## Brief
Give back, character for character, the line that includes "- From j=4 both" and all lines beneath it in the data.

## The input
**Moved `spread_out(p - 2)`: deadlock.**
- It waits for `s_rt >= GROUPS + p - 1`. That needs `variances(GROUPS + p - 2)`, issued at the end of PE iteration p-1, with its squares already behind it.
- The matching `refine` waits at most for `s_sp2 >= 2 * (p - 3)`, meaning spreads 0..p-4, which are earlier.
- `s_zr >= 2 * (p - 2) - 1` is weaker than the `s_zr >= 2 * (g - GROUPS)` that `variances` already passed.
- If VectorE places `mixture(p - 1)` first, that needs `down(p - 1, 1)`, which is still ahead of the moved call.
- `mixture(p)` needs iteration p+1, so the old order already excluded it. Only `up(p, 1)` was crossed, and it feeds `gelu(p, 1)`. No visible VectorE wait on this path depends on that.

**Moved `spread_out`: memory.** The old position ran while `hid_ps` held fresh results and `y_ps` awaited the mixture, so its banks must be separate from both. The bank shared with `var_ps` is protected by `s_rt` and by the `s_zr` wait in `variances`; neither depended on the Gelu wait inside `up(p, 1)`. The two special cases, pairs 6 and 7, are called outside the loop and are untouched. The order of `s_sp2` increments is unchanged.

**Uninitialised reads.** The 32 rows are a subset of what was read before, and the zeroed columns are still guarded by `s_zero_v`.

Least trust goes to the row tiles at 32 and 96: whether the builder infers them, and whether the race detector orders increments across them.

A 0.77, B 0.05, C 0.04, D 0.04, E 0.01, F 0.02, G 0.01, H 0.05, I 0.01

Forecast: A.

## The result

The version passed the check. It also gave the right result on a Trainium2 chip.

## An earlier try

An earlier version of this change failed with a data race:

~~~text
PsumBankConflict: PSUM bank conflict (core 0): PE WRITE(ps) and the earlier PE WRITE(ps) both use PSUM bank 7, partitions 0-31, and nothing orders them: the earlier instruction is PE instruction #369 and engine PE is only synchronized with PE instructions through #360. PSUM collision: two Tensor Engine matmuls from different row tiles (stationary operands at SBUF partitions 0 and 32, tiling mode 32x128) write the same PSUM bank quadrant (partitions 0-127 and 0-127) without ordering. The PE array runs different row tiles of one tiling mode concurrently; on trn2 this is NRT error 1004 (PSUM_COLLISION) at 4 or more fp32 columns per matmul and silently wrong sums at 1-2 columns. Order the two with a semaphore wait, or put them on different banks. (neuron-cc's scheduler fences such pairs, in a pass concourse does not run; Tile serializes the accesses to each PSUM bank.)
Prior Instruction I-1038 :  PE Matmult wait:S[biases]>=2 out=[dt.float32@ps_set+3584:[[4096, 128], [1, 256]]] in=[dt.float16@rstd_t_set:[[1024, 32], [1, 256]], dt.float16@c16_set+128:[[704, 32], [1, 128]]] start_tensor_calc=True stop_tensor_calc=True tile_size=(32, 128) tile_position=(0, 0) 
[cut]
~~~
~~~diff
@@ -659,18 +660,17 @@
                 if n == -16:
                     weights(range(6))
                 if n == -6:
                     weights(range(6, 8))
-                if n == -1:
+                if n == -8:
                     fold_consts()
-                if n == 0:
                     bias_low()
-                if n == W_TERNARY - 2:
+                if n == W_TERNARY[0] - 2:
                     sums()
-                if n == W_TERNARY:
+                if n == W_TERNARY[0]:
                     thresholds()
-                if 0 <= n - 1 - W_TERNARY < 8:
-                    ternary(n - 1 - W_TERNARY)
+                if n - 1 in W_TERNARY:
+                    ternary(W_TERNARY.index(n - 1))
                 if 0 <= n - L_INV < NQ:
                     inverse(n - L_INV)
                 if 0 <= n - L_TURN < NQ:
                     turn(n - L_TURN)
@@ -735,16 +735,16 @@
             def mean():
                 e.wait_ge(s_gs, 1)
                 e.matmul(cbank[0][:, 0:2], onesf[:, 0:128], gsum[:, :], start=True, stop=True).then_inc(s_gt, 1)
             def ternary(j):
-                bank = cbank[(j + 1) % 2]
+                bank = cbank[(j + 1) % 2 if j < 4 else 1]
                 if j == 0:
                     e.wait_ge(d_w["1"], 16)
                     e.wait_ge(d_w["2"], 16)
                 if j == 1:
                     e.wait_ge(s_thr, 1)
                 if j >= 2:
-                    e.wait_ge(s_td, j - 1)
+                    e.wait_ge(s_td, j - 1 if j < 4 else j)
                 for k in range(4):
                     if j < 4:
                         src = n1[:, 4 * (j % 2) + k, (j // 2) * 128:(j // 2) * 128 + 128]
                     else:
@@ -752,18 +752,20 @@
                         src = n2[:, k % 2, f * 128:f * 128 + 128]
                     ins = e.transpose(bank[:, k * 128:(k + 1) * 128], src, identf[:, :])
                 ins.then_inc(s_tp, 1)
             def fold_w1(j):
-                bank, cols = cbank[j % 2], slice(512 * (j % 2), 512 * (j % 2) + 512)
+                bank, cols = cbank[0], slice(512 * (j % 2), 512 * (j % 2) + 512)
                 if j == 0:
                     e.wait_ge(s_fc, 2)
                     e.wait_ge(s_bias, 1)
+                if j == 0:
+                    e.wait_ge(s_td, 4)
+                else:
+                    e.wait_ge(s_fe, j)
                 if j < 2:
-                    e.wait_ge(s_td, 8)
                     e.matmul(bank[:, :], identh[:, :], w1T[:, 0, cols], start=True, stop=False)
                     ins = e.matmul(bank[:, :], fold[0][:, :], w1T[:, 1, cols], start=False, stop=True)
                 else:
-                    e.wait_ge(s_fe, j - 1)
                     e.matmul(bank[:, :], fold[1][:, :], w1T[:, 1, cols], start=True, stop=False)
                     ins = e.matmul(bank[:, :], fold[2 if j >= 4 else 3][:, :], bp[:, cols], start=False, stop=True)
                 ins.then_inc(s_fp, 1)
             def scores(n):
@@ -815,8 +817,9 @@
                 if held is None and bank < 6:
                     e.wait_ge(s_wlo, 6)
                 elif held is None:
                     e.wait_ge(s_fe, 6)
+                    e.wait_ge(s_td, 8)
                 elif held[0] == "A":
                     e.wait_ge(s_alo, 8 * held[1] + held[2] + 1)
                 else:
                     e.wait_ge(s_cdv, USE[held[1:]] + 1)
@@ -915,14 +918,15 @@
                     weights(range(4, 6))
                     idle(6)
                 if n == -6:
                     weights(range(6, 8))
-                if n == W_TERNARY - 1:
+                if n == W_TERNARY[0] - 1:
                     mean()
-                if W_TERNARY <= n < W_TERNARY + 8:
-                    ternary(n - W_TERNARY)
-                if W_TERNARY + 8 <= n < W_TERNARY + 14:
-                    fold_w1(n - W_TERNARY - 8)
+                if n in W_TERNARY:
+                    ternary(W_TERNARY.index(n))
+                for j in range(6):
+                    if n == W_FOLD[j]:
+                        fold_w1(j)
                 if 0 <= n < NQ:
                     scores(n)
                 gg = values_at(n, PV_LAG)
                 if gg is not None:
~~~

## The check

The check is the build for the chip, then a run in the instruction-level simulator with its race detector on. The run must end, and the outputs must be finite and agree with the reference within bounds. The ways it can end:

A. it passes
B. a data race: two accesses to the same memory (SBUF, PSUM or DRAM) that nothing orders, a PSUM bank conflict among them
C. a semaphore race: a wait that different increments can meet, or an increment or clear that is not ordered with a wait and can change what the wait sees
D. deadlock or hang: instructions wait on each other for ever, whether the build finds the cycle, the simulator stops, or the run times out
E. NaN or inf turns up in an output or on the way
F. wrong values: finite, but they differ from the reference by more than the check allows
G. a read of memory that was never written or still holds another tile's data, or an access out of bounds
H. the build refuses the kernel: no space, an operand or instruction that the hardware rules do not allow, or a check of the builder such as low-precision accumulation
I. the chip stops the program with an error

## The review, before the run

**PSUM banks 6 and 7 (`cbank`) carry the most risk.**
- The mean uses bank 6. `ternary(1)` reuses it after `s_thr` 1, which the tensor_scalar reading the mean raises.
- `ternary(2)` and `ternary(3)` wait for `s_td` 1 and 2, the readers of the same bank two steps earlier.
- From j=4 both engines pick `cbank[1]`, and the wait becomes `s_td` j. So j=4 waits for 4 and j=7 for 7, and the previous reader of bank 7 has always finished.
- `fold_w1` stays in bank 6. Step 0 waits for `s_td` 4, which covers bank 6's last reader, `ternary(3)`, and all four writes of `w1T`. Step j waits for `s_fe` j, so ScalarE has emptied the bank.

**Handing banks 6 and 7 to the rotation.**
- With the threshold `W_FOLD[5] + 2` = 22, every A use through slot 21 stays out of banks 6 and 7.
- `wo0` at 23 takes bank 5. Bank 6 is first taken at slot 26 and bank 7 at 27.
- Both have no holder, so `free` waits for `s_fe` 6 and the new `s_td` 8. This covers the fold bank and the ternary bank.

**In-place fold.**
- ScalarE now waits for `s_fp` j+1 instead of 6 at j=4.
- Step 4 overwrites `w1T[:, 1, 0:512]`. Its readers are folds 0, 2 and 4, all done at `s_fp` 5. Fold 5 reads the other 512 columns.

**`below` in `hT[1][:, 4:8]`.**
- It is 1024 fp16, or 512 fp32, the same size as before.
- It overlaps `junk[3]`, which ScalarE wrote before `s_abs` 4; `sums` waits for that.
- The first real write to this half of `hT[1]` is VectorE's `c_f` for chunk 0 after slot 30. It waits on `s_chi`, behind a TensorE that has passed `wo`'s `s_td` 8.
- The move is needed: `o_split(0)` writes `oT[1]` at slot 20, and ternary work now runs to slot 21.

## Your response
- From j=4 both engines pick `cbank[1]`, and the wait becomes `s_td` j. So j=4 waits for 4 and j=7 for 7, and the previous reader of bank 7 has always finished.
- `fold_w1` stays in bank 6. Step 0 waits for `s_td` 4, which covers bank 6's last reader, `ternary(3)`, and all four writes of `w1T`. Step j waits for `s_fe` j, so ScalarE has emptied the bank.

**Handing banks 6 and 7 to the rotation.**
- With the threshold `W_FOLD[5] + 2` = 22, every A use through slot 21 stays out of banks 6 and 7.
- `wo0` at 23 takes bank 5. Bank 6 is first taken at slot 26 and bank 7 at 27.
- Both have no holder, so `free` waits for `s_fe` 6 and the new `s_td` 8. This covers the fold bank and the ternary bank.

**In-place fold.**
- ScalarE now waits for `s_fp` j+1 instead of 6 at j=4.
- Step 4 overwrites `w1T[:, 1, 0:512]`. Its readers are folds 0, 2 and 4, all done at `s_fp` 5. Fold 5 reads the other 512 columns.

**`below` in `hT[1][:, 4:8]`.**
- It is 1024 fp16, or 512 fp32, the same size as before.
- It overlaps `junk[3]`, which ScalarE wrote before `s_abs` 4; `sums` waits for that.
- The first real write to this half of `hT[1]` is VectorE's `c_f` for chunk 0 after slot 30. It waits on `s_chi`, behind a TensorE that has passed `wo`'s `s_td` 8.
- The move is needed: `o_split(0)` writes `oT[1]` at slot 20, and ternary work now runs to slot 21.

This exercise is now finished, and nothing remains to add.